Scan the entries below and return each line that contains "slices".

── MATERIAL TO PROCESS ──

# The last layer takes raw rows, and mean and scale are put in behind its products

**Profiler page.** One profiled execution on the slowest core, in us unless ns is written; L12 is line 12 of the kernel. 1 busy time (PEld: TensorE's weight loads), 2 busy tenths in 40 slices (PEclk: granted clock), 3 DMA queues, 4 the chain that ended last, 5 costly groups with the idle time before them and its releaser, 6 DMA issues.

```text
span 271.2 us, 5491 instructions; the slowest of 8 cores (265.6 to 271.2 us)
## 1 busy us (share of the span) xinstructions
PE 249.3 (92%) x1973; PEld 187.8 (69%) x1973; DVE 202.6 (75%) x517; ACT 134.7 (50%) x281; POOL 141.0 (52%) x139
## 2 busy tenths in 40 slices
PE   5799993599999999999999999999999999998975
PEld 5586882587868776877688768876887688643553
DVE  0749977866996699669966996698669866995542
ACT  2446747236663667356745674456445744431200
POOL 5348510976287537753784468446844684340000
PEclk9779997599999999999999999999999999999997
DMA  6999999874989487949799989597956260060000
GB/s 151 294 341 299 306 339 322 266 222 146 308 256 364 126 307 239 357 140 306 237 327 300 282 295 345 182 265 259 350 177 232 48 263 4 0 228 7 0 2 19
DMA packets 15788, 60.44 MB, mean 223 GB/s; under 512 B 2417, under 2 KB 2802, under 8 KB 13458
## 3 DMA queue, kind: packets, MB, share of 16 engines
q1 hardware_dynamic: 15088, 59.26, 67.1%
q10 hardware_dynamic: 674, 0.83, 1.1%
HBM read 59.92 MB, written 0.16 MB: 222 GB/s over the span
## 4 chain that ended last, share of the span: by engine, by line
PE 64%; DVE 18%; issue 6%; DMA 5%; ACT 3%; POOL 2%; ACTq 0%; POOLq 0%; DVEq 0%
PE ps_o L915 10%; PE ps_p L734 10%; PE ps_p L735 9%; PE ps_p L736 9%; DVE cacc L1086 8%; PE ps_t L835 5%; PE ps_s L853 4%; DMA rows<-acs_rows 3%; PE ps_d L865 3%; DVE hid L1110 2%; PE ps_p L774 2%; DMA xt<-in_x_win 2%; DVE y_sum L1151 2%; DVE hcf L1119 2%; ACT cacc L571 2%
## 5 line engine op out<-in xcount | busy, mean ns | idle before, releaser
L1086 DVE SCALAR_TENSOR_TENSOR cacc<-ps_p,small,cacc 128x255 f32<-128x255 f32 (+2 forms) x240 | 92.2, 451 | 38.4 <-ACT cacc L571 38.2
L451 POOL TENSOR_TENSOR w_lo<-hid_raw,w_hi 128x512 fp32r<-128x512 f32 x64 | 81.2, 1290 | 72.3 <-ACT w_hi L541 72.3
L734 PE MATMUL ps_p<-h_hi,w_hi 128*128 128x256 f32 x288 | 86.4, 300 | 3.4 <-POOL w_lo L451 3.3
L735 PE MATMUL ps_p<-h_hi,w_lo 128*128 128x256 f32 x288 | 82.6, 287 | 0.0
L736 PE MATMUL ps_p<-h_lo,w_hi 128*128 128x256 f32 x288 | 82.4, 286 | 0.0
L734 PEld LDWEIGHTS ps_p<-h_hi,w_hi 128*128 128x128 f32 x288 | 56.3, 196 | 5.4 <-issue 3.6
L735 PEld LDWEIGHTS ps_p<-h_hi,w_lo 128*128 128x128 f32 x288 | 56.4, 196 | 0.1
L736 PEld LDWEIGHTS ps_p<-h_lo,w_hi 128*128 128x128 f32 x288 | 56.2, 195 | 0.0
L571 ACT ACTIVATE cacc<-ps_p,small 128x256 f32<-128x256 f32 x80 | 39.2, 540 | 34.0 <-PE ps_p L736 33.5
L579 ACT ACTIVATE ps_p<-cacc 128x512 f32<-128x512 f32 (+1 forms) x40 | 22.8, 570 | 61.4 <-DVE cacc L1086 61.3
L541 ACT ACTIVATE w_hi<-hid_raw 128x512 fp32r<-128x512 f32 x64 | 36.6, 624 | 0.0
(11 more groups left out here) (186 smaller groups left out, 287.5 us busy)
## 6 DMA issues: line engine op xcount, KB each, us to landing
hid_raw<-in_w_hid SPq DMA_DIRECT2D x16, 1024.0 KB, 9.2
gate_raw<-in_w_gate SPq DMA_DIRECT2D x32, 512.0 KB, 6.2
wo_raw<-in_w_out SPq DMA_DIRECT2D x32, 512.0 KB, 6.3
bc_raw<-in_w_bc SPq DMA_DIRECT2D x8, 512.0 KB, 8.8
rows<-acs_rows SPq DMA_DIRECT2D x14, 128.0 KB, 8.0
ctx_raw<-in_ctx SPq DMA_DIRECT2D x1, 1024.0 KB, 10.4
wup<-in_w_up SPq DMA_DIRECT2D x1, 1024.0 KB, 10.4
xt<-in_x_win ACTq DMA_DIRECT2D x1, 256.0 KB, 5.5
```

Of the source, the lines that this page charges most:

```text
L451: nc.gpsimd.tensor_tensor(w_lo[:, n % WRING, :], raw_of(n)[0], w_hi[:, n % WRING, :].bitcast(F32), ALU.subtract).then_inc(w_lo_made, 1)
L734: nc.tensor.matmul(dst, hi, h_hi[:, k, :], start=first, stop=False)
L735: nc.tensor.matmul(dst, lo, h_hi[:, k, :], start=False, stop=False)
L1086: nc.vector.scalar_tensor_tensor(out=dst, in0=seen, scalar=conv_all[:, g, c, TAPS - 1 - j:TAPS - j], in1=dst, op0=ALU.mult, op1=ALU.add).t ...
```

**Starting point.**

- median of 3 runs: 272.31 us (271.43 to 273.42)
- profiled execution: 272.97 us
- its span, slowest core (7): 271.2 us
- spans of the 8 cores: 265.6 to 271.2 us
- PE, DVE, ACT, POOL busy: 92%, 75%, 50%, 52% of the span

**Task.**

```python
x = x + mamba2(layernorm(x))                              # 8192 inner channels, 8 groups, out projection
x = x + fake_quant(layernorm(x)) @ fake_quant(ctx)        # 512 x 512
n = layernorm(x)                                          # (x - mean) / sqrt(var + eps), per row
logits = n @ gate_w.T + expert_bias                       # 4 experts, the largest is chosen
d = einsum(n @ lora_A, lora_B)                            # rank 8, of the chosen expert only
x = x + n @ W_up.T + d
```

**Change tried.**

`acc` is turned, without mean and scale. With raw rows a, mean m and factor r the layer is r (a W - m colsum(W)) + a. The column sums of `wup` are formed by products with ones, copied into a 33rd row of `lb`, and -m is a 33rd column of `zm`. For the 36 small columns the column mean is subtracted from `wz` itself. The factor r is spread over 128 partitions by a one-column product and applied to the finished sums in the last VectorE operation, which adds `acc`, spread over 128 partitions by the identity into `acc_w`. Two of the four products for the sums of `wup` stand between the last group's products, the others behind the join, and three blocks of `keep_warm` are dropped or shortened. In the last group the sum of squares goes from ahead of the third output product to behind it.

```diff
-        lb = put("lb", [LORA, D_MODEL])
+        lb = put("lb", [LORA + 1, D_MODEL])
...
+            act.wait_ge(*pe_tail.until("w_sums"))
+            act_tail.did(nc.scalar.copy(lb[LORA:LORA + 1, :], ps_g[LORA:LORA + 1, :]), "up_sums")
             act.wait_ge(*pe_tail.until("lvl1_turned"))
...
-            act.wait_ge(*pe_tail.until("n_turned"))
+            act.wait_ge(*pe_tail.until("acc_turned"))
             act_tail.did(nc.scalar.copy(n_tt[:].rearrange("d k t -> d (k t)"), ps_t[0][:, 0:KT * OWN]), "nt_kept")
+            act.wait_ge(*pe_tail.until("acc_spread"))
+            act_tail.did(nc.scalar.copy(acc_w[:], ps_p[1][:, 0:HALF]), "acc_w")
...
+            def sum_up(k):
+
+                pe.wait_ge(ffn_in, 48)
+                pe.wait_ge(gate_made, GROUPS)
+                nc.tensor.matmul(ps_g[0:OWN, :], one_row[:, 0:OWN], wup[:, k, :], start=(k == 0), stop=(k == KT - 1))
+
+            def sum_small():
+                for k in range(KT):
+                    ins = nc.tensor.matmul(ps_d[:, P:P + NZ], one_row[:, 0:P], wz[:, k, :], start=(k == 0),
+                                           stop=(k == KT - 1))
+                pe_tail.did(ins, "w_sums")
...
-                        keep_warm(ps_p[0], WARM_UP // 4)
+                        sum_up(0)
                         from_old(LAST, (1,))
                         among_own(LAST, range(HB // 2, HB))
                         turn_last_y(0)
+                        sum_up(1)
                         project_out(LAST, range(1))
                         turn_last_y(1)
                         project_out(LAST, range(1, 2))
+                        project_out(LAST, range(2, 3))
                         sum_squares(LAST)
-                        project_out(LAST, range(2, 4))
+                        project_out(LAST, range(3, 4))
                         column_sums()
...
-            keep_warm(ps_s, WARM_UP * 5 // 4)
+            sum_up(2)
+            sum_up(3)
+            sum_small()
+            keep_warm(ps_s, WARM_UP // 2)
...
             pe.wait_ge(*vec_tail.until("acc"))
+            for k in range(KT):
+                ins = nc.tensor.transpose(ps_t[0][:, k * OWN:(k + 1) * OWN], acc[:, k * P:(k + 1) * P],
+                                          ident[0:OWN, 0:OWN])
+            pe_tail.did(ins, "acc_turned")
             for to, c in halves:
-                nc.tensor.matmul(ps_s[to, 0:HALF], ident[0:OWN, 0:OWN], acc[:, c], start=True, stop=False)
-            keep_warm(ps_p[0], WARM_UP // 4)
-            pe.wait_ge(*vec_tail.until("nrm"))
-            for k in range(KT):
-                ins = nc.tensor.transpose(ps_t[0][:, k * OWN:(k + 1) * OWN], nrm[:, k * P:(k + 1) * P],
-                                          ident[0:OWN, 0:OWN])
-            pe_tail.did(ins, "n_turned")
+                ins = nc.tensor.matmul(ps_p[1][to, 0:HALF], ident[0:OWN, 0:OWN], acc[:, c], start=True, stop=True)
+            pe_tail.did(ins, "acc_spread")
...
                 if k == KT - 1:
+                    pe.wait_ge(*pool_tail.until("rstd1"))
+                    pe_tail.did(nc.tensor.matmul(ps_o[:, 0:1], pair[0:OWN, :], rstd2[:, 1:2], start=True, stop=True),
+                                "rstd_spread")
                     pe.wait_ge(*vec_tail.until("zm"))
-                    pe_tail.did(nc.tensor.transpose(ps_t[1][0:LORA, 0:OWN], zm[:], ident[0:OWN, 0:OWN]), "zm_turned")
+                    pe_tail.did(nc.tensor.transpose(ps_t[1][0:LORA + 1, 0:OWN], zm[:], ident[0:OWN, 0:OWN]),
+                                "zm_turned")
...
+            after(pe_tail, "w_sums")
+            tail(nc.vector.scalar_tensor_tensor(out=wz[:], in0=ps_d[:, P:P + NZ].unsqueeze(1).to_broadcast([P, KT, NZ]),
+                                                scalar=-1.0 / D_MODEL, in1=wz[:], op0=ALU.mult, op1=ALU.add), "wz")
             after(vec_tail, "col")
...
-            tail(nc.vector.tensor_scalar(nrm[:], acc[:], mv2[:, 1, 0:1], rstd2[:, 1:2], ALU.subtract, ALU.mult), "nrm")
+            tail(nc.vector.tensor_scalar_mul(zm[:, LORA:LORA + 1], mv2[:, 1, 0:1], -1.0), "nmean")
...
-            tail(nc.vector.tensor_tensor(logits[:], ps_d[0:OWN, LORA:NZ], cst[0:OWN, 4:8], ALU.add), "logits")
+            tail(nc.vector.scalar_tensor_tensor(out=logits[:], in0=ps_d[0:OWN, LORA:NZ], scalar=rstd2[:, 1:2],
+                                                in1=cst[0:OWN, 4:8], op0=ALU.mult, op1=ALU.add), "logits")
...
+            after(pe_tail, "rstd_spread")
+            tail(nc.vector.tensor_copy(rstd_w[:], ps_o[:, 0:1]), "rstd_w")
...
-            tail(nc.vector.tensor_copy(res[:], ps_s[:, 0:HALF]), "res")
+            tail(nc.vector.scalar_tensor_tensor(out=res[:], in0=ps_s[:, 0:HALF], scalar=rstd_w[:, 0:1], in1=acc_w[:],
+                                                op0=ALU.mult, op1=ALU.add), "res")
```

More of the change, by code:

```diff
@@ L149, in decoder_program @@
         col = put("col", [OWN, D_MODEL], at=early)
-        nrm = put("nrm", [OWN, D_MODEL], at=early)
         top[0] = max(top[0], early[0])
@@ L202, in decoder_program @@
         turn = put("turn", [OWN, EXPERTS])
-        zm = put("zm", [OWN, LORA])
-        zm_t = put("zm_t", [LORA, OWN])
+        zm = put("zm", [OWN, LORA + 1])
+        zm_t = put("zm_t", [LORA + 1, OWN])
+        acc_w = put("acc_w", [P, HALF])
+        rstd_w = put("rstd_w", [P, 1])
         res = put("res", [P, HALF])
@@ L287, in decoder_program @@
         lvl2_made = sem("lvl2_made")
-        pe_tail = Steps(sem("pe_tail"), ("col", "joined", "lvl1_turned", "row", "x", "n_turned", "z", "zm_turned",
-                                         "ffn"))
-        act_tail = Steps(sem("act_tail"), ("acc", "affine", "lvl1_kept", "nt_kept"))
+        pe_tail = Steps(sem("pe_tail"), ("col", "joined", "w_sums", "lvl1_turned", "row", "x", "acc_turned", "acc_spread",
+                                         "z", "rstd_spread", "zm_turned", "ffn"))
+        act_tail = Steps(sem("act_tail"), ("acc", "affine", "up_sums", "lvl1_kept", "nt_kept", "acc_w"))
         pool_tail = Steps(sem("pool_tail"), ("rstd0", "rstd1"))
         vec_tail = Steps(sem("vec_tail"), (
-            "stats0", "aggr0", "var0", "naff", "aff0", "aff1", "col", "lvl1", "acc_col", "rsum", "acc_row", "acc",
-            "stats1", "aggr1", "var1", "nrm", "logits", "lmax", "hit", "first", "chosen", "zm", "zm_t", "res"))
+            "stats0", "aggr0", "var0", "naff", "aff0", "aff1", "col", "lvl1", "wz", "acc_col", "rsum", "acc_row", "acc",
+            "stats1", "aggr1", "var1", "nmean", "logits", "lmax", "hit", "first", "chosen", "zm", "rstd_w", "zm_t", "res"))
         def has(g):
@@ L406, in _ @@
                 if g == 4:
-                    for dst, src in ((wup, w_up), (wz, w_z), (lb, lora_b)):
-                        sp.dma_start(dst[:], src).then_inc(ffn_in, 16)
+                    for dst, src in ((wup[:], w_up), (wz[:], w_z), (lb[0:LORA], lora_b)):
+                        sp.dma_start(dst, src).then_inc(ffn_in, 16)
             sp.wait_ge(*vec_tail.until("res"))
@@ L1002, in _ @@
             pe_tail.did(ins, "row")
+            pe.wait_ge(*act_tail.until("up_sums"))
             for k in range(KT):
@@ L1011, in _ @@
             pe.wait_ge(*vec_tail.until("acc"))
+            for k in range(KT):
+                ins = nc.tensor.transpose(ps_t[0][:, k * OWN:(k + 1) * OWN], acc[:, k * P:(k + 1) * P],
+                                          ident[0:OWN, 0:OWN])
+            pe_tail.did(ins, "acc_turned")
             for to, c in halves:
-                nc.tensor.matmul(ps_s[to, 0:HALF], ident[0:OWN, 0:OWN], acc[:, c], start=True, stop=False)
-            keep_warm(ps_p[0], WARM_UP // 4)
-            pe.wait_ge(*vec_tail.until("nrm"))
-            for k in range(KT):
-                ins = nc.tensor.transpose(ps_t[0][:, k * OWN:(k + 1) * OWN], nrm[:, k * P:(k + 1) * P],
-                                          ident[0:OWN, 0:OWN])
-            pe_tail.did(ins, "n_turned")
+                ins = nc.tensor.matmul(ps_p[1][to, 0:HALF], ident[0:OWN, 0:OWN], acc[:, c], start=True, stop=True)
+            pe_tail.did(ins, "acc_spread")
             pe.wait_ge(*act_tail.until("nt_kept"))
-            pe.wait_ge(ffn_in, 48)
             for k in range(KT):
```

───

_RESULT OF THE TASK:_
**Profiler page.** One profiled execution on the slowest core, in us unless ns is written; L12 is line 12 of the kernel. 1 busy time (PEld: TensorE's weight loads), 2 busy tenths in 40 slices (PEclk: granted clock), 3 DMA queues, 4 the chain that ended last, 5 costly groups with the idle time before them and its releaser, 6 DMA issues.
## 2 busy tenths in 40 slices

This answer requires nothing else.